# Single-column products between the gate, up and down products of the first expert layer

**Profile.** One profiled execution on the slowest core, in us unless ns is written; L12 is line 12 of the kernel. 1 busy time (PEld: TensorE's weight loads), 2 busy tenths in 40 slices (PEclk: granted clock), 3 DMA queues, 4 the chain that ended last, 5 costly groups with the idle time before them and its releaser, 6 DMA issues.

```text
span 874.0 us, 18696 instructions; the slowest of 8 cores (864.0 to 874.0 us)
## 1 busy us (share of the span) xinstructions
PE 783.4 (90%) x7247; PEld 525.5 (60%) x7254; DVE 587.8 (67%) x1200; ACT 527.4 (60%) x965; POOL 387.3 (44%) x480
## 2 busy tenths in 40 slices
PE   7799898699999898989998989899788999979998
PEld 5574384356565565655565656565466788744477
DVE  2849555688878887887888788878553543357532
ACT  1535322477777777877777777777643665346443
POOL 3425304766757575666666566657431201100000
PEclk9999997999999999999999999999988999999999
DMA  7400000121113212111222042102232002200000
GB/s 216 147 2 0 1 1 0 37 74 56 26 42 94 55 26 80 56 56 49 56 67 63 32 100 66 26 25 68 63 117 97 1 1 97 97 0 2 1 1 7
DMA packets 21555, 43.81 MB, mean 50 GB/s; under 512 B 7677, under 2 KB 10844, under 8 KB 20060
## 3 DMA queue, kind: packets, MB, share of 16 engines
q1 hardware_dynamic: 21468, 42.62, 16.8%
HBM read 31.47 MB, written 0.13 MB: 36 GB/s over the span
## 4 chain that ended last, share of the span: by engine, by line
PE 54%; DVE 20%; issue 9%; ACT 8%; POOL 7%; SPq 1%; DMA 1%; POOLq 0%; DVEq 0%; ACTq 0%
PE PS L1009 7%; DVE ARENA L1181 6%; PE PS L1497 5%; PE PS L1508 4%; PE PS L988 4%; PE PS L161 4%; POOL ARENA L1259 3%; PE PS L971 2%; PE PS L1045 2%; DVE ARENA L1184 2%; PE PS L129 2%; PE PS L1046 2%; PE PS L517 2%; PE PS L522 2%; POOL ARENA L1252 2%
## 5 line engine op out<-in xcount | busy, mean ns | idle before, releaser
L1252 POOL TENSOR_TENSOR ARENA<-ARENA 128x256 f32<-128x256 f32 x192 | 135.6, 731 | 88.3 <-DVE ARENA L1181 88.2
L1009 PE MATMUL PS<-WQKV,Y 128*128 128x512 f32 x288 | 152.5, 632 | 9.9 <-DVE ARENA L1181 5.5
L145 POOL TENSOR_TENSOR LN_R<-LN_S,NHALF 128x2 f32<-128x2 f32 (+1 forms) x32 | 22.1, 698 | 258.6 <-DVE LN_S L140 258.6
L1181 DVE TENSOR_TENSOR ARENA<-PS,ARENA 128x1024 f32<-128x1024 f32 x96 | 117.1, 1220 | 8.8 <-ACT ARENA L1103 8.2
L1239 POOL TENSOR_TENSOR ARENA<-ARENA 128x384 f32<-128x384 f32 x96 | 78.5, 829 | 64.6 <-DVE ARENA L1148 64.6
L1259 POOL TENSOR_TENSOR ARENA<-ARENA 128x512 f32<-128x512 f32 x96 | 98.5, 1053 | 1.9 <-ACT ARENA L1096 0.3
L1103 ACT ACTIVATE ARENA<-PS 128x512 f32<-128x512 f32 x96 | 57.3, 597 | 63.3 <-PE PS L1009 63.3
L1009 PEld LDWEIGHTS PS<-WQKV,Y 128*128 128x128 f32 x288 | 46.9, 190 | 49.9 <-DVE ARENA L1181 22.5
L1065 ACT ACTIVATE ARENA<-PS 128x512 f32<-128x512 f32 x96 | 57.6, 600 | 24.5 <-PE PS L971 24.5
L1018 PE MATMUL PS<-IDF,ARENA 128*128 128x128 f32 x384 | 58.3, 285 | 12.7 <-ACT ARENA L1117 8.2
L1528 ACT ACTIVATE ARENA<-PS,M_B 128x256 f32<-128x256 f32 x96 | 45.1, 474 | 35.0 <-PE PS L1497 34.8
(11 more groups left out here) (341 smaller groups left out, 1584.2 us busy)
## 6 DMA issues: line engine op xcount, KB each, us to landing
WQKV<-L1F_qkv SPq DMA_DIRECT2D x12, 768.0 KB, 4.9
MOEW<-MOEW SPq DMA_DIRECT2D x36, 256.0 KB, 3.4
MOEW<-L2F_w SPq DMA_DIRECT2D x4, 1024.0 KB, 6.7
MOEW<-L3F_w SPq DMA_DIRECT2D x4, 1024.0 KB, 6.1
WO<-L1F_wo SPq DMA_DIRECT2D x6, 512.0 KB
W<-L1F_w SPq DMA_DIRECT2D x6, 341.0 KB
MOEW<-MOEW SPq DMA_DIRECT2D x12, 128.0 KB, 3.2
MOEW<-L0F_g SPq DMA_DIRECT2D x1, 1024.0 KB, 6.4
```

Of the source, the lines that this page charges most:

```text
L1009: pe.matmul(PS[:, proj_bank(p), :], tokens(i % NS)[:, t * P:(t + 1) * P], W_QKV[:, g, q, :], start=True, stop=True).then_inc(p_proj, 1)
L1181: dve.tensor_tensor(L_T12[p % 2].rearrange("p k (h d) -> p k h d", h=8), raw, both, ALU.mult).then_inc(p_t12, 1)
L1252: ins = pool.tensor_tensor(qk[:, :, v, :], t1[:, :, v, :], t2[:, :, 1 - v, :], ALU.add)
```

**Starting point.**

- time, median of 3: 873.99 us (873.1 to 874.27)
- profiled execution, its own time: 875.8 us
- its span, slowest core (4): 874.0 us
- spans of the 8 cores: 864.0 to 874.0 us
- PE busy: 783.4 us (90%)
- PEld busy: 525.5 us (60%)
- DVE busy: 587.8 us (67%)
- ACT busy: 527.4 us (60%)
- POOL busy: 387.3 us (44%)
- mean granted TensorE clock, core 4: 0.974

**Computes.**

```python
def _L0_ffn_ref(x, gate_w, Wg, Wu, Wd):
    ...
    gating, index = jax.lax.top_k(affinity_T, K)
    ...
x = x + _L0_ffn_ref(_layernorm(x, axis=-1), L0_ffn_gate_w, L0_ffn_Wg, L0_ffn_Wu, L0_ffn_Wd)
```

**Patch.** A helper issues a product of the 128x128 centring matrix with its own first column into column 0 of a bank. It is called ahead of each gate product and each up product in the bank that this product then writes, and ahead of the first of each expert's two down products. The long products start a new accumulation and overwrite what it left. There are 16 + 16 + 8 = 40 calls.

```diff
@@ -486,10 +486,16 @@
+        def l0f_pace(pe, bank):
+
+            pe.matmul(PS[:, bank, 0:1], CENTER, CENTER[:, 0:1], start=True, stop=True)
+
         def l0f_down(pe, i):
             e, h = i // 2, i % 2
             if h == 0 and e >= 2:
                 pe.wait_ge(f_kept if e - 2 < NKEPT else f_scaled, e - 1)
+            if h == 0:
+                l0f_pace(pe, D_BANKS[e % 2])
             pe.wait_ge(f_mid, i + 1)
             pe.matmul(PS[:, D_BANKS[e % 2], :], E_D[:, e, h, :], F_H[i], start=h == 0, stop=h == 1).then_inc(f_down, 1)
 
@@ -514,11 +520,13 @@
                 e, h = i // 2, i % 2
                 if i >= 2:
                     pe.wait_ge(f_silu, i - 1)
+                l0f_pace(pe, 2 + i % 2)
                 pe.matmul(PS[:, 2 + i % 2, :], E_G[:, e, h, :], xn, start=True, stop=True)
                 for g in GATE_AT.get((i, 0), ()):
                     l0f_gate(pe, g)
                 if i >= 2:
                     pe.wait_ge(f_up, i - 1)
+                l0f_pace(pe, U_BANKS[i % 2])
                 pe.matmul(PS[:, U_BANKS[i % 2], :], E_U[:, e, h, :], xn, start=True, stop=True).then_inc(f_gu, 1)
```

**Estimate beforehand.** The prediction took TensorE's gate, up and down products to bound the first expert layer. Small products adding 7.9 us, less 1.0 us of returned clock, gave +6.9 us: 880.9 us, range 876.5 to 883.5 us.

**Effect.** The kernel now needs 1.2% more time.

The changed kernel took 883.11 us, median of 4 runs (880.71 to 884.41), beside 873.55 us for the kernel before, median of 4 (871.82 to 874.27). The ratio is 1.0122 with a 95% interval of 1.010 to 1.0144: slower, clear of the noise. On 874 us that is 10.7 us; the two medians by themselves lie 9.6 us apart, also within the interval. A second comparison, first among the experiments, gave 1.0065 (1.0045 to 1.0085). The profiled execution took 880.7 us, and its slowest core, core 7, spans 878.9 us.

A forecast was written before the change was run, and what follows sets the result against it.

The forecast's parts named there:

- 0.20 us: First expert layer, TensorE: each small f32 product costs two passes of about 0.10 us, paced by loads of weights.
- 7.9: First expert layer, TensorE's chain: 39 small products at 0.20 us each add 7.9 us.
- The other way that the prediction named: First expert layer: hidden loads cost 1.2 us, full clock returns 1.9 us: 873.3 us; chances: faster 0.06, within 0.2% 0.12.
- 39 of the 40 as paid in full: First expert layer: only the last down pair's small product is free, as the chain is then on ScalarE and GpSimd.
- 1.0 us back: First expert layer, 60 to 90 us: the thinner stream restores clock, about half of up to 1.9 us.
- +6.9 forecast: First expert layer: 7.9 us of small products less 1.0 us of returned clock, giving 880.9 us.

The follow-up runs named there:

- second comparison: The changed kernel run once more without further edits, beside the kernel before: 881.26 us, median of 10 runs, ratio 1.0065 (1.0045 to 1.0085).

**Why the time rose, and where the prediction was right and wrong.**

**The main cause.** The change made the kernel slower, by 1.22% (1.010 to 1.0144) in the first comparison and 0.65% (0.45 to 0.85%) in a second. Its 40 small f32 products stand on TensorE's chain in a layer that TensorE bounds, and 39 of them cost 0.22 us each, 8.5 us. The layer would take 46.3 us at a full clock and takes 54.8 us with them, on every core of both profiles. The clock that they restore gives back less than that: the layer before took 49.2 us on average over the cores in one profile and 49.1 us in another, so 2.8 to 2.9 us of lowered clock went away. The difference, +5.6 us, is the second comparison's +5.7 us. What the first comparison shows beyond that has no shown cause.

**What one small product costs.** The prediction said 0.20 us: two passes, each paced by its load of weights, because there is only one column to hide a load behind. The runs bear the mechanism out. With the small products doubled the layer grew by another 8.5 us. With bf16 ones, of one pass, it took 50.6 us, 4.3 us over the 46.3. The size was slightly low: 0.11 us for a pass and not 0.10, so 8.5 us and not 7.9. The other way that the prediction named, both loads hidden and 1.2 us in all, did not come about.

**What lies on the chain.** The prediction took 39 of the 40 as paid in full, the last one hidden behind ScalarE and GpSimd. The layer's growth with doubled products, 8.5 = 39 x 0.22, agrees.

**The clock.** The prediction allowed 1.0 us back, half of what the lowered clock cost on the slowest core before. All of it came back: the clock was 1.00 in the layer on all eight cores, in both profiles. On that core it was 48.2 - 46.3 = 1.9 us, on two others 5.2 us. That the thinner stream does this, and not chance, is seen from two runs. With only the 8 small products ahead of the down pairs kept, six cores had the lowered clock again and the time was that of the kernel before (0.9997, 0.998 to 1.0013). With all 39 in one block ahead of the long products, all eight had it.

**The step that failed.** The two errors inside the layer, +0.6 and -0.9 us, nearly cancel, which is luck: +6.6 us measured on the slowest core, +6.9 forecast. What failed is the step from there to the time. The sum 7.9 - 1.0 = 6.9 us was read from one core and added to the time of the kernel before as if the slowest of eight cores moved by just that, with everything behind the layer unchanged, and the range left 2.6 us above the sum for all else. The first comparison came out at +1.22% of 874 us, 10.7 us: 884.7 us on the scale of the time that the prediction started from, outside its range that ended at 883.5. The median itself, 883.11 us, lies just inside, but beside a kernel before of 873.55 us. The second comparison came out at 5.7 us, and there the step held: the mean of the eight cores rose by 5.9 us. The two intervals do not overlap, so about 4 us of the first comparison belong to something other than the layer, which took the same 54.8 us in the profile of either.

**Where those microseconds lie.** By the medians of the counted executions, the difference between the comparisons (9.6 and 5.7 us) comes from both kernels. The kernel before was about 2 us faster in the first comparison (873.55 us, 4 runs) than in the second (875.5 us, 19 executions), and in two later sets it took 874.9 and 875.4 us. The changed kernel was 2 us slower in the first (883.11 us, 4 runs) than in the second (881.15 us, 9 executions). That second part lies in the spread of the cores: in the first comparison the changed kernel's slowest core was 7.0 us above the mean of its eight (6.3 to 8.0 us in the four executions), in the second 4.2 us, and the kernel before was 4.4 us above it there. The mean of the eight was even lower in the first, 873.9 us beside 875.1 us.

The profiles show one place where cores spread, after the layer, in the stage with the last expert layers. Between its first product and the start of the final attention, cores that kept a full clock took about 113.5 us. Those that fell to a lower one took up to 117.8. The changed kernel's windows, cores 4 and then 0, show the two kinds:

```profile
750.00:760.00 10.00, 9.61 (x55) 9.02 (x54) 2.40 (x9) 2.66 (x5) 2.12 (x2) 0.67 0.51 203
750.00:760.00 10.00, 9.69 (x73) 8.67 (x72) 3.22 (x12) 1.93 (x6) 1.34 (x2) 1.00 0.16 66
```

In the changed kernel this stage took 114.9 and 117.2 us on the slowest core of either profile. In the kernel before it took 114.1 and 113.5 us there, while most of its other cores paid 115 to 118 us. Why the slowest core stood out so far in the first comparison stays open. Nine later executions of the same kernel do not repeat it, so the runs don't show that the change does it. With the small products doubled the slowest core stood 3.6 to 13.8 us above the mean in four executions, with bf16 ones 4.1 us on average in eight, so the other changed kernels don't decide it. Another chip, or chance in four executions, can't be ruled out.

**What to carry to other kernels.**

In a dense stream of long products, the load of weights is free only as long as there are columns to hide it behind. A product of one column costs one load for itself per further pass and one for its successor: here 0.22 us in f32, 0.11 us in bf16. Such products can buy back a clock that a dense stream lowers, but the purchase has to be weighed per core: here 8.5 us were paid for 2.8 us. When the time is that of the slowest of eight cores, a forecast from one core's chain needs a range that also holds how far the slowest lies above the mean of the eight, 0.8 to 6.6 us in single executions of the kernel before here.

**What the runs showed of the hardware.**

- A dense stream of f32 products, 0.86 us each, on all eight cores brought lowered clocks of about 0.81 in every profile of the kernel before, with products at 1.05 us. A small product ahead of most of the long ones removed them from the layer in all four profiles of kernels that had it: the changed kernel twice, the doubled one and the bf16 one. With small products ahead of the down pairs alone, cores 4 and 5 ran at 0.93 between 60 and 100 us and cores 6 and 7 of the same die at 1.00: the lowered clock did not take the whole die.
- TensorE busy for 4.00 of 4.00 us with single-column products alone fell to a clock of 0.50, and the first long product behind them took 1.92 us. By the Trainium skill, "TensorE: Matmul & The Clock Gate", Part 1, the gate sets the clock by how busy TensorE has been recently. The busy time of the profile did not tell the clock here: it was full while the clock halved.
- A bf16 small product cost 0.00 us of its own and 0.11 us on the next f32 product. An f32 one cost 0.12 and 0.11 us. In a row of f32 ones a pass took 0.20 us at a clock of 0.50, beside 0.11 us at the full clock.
++++
- **Brief**
Copy each line holding the word "returned" from the listing above.

- **Expected output**
**Estimate beforehand.** The prediction took TensorE's gate, up and down products to bound the first expert layer. Small products adding 7.9 us, less 1.0 us of returned clock, gave +6.9 us: 880.9 us, range 876.5 to 883.5 us.
- +6.9 forecast: First expert layer: 7.9 us of small products less 1.0 us of returned clock, giving 880.9 us.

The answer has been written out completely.